> _Description of the task_
Would you copy each line of the data below that has "True"?

*** Dataset entries ***

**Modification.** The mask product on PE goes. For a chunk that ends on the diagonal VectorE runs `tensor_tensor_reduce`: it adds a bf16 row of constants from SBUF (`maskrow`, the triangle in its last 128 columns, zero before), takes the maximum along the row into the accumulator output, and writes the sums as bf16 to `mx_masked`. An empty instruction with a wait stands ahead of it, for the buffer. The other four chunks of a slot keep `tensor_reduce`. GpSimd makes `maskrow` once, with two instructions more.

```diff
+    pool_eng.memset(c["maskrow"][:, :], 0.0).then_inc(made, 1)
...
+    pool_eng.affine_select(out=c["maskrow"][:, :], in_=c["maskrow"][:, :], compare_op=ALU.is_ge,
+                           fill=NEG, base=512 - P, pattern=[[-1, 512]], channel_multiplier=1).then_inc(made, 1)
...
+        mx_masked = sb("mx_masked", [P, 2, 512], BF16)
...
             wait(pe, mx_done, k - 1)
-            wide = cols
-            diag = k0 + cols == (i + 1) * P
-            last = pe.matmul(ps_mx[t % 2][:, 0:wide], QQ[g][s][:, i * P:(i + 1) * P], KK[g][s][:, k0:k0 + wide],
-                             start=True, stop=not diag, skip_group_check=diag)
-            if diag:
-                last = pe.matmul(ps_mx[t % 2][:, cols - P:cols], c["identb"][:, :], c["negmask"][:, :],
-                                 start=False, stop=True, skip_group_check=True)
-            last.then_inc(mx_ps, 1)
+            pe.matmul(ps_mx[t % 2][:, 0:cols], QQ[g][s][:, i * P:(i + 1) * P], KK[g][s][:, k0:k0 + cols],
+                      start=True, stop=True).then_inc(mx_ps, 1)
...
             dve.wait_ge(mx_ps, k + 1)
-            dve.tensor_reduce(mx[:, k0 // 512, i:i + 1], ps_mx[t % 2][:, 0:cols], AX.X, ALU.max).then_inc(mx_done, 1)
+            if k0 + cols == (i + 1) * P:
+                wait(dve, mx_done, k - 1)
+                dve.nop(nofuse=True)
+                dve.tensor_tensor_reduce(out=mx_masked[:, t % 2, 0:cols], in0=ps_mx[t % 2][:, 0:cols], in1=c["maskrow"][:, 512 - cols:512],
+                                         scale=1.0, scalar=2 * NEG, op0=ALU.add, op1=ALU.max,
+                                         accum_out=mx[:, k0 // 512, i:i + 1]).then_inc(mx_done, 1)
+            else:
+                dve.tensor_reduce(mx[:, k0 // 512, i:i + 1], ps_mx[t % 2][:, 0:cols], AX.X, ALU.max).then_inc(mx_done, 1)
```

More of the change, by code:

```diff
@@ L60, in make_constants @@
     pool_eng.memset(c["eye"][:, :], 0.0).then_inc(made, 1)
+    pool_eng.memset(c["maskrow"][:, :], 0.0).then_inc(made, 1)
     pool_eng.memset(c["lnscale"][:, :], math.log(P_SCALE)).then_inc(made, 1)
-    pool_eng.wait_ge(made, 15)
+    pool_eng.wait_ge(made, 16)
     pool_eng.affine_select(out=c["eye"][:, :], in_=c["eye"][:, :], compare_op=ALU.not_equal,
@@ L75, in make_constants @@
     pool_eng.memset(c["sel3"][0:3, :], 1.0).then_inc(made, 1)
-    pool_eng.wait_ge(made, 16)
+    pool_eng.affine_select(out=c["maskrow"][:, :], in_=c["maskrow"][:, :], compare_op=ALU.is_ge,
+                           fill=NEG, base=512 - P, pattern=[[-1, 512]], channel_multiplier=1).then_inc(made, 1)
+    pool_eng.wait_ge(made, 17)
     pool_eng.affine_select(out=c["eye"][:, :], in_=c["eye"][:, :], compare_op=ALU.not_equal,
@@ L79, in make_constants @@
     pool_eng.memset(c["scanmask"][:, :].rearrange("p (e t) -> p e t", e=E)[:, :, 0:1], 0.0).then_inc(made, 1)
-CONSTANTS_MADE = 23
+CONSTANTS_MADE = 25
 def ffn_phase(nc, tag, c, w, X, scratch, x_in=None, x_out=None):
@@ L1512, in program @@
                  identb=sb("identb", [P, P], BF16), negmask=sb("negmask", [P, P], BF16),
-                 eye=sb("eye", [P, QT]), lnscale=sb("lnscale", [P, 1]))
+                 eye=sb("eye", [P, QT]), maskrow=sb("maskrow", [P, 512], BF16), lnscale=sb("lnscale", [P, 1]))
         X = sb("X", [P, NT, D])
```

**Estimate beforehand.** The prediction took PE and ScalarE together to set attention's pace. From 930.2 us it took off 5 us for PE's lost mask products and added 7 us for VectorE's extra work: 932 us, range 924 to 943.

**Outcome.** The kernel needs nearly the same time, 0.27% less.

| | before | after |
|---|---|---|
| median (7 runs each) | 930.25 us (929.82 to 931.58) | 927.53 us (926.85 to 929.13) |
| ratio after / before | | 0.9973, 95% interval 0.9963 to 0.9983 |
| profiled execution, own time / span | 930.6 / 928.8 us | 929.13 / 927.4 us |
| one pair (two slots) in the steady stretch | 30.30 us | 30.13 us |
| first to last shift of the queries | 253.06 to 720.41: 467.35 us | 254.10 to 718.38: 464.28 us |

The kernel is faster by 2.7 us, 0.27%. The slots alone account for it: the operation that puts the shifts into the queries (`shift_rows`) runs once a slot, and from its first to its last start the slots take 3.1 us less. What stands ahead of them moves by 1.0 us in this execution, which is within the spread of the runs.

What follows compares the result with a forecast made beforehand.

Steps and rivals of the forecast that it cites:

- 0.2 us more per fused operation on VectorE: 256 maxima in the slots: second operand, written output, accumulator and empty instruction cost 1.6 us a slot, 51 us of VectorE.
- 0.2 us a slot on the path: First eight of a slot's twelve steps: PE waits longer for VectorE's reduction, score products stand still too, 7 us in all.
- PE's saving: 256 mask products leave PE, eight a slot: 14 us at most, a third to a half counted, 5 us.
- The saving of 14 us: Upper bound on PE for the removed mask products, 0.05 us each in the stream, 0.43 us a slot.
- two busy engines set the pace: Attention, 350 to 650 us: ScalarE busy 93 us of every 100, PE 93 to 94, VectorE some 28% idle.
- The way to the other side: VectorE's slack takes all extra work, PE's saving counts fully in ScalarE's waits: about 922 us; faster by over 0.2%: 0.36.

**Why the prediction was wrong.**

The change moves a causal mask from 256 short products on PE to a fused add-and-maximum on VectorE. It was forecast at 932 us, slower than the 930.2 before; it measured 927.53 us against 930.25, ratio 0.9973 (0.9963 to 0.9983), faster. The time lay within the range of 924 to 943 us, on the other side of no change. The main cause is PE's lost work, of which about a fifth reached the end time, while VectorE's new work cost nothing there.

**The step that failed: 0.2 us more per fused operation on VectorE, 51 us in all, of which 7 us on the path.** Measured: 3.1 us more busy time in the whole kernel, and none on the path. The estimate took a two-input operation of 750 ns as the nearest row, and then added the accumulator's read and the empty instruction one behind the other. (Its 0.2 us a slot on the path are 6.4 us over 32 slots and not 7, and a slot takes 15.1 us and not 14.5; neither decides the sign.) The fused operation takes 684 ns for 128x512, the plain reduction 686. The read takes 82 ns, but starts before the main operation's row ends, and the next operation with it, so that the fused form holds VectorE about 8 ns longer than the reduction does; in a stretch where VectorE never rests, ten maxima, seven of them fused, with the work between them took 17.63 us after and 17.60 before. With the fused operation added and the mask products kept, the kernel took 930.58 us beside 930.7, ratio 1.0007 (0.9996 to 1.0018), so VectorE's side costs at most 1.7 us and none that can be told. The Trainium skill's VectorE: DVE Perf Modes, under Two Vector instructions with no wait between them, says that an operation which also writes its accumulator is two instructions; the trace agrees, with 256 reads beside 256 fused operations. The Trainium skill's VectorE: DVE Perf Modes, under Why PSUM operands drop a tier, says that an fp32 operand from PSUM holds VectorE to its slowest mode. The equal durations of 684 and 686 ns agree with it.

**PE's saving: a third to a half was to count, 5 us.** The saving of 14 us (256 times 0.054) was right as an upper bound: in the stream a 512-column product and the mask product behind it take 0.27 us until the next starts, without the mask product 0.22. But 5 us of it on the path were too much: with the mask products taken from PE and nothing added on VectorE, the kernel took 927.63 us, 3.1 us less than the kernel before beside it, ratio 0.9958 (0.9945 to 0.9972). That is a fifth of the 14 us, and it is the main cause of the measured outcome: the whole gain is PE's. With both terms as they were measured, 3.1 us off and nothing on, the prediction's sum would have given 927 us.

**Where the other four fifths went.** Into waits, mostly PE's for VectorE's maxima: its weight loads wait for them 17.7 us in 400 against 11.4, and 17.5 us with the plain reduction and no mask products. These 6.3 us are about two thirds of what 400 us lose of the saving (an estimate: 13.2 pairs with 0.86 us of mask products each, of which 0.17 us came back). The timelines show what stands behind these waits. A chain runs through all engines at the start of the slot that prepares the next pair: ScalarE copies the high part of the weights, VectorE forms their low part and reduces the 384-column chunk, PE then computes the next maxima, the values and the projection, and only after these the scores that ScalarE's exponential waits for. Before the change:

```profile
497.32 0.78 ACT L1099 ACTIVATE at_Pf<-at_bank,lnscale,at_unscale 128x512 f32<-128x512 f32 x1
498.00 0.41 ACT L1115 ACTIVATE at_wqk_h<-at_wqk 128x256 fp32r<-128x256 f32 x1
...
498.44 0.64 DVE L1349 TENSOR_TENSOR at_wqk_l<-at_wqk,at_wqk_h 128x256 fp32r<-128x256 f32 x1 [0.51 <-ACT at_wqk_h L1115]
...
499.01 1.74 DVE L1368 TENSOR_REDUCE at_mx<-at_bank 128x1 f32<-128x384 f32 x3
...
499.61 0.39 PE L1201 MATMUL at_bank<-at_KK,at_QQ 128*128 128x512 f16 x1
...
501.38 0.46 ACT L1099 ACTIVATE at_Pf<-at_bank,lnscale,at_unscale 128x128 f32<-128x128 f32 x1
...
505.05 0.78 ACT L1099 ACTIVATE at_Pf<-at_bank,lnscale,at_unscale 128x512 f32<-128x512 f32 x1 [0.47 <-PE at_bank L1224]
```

*** End of Dataset entries ***

> _Solution to this problem_
-                             start=True, stop=not diag, skip_group_check=diag)
-                                 start=False, stop=True, skip_group_check=True)
+                      start=True, stop=True).then_inc(mx_ps, 1)
+                dve.nop(nofuse=True)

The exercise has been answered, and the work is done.